The answer is the set of lines that include "bhid", copied from the data below.

[Data items]

□ □ □ □

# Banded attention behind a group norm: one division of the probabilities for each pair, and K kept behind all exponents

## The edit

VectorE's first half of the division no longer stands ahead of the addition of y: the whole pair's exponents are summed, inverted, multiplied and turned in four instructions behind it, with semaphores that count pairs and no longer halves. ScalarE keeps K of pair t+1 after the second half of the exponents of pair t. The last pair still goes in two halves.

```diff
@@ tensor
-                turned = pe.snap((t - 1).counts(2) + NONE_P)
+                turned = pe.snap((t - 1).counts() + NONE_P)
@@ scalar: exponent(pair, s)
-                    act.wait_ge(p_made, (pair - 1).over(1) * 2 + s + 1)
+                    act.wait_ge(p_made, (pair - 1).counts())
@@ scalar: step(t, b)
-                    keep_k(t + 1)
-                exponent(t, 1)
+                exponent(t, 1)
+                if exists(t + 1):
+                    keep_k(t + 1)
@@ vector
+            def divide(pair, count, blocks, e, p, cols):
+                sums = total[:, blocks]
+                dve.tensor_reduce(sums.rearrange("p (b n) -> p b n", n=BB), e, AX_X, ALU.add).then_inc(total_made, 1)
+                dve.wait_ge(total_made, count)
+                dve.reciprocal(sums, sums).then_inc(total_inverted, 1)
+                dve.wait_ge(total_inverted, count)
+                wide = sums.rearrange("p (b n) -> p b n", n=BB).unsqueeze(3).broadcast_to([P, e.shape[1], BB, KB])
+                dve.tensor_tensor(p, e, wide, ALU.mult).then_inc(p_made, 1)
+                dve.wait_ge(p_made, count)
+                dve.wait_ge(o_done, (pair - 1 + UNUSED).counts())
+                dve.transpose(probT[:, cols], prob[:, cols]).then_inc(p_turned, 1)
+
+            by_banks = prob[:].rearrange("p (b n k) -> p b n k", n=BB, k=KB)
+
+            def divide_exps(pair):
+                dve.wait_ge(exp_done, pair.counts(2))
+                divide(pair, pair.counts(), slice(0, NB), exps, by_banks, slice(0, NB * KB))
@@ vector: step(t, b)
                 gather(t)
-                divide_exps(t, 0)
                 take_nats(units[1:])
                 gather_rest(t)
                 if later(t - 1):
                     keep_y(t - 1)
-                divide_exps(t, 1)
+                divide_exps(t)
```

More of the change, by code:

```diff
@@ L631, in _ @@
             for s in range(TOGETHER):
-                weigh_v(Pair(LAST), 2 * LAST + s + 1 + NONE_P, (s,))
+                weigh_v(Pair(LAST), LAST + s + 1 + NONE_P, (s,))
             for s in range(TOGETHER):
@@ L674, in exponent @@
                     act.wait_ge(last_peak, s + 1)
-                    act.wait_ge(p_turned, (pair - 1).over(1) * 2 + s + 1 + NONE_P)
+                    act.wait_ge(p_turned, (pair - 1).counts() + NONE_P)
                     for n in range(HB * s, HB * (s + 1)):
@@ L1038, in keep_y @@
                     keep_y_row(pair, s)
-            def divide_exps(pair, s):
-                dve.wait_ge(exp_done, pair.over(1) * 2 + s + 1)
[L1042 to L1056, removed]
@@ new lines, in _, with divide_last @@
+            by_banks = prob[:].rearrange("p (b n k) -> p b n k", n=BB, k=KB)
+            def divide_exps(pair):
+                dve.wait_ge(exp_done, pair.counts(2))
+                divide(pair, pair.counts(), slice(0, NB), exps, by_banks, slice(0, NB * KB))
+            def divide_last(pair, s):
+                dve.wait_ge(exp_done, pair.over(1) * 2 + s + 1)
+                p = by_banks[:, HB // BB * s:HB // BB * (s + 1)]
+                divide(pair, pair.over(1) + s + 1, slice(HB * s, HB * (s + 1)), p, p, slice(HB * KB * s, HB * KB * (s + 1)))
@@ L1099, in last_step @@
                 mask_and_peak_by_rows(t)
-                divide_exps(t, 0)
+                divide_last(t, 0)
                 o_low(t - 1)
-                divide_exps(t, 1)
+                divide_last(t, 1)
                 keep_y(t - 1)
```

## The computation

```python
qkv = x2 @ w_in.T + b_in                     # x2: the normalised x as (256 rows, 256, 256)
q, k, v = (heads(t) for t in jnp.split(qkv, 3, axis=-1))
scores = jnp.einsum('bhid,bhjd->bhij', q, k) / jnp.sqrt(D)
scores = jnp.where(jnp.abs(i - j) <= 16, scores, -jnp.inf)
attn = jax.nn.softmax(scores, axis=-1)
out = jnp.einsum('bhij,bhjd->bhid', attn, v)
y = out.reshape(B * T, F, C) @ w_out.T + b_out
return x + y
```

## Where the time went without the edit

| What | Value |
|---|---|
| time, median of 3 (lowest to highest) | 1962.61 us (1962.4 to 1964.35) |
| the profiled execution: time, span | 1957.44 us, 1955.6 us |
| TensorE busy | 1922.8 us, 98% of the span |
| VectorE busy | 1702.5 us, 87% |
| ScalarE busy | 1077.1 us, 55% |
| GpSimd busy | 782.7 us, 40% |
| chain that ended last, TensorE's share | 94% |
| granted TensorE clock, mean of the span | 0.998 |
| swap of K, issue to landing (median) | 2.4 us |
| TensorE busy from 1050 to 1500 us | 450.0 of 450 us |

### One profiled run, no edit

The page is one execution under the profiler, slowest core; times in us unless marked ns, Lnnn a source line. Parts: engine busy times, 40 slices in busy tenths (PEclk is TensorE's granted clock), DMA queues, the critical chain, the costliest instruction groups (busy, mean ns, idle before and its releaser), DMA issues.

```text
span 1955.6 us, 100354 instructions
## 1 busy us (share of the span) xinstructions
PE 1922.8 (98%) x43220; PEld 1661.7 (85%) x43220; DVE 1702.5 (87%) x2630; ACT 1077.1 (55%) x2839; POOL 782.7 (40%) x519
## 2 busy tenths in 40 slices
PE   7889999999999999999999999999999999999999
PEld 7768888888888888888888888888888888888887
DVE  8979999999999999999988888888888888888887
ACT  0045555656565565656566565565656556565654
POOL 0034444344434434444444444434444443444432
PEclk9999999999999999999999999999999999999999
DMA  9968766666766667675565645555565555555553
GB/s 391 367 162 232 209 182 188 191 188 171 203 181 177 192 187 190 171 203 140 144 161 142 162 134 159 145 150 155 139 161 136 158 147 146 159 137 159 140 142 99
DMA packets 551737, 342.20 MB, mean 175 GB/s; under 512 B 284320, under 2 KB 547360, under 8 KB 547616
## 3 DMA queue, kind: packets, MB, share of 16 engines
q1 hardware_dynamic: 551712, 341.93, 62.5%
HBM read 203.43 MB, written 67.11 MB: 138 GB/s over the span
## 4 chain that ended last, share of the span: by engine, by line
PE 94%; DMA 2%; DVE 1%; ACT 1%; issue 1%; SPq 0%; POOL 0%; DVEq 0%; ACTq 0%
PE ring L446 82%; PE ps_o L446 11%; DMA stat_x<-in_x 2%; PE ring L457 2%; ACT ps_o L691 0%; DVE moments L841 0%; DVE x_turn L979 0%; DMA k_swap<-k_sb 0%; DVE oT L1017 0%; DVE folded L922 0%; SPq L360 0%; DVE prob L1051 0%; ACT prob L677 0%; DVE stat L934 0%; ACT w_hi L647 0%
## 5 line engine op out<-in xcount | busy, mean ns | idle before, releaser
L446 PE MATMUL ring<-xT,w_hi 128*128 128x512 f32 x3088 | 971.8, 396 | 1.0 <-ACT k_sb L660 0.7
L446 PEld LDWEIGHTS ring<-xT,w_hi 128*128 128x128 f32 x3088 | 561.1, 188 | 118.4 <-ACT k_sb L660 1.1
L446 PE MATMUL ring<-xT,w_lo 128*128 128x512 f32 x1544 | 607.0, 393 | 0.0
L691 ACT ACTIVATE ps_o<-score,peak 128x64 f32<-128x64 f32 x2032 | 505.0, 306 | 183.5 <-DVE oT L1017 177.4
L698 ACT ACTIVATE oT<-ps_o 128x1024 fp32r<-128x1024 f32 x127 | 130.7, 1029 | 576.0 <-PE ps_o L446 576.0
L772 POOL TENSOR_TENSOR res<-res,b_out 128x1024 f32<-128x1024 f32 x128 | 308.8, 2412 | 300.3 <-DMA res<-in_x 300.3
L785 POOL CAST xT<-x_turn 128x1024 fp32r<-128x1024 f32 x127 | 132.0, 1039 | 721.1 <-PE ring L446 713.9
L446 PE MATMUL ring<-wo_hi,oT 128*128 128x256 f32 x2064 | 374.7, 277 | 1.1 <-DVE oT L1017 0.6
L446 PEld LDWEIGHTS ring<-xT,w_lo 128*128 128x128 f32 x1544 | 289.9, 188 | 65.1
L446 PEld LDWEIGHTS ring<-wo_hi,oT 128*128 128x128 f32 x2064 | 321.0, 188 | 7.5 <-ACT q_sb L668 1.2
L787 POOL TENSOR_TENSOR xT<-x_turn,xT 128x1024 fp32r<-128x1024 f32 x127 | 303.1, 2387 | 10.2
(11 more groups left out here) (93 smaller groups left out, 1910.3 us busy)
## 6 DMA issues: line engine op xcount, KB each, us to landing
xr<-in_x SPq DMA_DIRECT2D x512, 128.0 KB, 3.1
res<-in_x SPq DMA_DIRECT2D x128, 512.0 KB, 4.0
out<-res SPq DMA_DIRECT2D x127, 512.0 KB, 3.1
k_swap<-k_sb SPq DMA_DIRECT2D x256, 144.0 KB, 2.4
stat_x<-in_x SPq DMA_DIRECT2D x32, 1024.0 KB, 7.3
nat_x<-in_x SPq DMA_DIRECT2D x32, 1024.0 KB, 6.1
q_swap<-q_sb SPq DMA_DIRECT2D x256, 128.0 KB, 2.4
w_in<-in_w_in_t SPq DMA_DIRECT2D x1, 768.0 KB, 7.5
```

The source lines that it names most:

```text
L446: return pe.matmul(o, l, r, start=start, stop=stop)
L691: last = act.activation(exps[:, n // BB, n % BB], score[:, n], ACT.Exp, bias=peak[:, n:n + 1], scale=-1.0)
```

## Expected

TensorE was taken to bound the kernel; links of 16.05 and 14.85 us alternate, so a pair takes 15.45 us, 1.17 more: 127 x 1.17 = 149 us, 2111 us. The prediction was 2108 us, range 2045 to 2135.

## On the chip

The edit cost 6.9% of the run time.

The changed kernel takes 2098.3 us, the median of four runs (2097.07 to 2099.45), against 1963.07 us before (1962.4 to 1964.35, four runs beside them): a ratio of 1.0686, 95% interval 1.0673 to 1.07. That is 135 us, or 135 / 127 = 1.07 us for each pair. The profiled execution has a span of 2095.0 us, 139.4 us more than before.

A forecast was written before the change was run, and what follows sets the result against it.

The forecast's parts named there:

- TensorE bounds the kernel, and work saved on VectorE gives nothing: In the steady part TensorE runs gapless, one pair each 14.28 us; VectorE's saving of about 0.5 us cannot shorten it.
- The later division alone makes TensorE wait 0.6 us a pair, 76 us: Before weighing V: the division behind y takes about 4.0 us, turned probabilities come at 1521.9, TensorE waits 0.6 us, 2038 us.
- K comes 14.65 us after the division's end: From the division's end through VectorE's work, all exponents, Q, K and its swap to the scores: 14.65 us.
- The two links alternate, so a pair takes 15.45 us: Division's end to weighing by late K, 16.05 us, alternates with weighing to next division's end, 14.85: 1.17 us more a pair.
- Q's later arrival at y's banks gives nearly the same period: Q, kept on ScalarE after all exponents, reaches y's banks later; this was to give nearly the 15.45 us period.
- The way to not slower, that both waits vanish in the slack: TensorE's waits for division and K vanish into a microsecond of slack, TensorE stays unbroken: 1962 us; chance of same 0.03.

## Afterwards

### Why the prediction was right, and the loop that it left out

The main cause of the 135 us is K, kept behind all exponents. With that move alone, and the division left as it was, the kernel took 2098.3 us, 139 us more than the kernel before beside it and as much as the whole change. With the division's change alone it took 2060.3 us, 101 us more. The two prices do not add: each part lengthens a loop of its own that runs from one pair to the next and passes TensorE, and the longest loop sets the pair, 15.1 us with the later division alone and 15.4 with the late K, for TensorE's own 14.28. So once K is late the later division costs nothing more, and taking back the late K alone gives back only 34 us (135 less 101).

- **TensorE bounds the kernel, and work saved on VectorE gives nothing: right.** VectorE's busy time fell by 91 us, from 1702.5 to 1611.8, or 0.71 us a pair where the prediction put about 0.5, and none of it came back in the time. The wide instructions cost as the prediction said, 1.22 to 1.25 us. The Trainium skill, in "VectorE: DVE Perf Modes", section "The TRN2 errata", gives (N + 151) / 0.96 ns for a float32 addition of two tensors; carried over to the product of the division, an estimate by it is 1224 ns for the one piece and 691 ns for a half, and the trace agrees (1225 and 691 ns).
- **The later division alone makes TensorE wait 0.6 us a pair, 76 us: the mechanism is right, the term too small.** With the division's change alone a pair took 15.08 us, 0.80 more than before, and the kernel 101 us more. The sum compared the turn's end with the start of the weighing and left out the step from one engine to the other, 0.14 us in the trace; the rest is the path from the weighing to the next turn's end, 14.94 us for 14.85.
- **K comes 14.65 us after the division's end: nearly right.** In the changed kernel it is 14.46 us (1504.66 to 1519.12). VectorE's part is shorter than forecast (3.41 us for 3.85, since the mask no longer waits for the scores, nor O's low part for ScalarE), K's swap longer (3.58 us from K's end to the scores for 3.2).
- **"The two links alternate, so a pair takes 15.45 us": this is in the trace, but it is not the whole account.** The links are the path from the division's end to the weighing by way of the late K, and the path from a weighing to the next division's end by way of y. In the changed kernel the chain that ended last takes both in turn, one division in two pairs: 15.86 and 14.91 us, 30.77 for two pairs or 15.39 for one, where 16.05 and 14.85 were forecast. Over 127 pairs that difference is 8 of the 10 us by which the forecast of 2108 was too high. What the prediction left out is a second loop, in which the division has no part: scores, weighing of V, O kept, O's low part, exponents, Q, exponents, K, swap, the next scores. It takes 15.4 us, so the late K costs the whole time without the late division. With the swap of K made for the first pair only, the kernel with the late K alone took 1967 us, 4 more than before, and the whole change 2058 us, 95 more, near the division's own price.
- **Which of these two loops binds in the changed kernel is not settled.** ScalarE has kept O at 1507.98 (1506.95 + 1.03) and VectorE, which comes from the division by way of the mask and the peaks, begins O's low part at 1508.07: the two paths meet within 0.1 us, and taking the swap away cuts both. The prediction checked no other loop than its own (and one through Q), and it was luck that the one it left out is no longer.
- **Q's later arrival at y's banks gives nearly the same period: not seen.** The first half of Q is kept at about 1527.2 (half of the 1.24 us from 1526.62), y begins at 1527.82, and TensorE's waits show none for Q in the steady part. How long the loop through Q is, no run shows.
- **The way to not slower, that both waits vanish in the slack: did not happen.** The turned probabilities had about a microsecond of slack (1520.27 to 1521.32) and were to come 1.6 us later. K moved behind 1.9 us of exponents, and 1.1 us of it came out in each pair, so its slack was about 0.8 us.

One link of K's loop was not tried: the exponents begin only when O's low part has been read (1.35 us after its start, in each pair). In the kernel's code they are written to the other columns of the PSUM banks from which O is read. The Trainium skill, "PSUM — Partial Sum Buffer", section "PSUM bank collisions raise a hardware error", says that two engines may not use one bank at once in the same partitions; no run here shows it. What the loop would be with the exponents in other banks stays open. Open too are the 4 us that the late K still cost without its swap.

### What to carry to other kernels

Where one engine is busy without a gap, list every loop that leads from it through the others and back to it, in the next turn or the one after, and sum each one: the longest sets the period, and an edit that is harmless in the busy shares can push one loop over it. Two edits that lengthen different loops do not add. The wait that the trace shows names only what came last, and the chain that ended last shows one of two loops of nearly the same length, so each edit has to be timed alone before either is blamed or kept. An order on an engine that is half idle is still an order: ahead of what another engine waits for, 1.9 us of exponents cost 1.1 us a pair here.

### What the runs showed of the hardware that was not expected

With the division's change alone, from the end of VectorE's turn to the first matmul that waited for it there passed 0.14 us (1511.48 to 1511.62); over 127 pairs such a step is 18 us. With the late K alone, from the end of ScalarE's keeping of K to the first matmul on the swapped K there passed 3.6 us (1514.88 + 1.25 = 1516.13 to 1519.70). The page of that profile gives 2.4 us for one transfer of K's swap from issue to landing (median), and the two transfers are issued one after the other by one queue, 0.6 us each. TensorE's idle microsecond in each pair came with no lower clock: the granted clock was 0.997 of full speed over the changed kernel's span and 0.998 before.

□ □ □ □

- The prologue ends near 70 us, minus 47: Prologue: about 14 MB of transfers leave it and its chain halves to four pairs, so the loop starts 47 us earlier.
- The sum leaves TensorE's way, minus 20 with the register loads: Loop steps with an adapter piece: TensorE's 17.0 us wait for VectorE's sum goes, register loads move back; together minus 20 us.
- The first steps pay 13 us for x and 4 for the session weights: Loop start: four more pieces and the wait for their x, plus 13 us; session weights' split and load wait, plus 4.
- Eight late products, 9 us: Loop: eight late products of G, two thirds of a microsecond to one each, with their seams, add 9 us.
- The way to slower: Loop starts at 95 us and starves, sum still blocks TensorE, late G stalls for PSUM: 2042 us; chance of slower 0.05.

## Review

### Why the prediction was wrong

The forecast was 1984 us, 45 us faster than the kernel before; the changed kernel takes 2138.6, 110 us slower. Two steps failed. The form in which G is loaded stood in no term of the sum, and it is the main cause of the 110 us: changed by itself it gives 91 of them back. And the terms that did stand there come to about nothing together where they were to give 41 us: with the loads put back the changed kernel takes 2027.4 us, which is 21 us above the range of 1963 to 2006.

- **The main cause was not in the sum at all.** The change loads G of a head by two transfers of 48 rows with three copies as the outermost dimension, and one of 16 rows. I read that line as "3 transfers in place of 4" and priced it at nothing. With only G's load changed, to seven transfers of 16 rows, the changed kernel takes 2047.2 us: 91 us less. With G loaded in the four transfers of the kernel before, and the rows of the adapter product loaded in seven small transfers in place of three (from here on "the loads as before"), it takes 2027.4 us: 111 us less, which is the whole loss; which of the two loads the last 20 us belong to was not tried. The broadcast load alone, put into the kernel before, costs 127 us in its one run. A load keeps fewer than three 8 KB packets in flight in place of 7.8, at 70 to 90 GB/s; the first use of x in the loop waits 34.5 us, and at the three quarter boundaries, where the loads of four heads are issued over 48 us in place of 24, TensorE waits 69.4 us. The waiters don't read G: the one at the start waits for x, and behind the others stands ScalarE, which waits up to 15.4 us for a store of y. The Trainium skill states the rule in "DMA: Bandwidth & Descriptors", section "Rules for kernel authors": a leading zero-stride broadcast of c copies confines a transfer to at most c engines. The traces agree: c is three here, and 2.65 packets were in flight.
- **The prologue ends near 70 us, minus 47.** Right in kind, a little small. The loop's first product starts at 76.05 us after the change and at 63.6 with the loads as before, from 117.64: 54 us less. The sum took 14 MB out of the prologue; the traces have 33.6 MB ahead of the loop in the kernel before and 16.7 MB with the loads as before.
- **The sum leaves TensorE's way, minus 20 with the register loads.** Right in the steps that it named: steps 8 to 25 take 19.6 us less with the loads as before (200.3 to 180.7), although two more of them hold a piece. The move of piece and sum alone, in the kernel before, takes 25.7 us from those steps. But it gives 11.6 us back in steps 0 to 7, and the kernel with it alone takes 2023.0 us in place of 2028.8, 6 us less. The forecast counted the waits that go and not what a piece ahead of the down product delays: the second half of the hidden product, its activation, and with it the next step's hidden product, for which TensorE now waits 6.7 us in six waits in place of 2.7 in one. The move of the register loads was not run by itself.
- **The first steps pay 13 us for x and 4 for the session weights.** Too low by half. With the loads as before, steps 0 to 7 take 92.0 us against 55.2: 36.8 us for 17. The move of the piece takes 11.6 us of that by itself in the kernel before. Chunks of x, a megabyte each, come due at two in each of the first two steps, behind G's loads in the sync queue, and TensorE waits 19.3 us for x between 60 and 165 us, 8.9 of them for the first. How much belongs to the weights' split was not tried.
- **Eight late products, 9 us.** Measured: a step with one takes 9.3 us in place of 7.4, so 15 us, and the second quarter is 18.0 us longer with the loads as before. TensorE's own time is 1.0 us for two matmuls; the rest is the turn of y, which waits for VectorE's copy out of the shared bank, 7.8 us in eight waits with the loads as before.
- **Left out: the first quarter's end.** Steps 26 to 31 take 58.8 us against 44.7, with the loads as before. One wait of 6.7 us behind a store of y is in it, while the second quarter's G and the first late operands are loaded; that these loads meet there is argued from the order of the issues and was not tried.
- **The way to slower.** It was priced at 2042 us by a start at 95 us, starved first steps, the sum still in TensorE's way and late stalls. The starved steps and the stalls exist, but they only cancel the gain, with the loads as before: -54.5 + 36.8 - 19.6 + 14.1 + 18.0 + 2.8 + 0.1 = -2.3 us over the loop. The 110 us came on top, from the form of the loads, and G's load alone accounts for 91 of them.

□ □ □ □

Task solution>
scores = jnp.einsum('bhid,bhjd->bhij', q, k) / jnp.sqrt(D)
out = jnp.einsum('bhij,bhjd->bhid', attn, v)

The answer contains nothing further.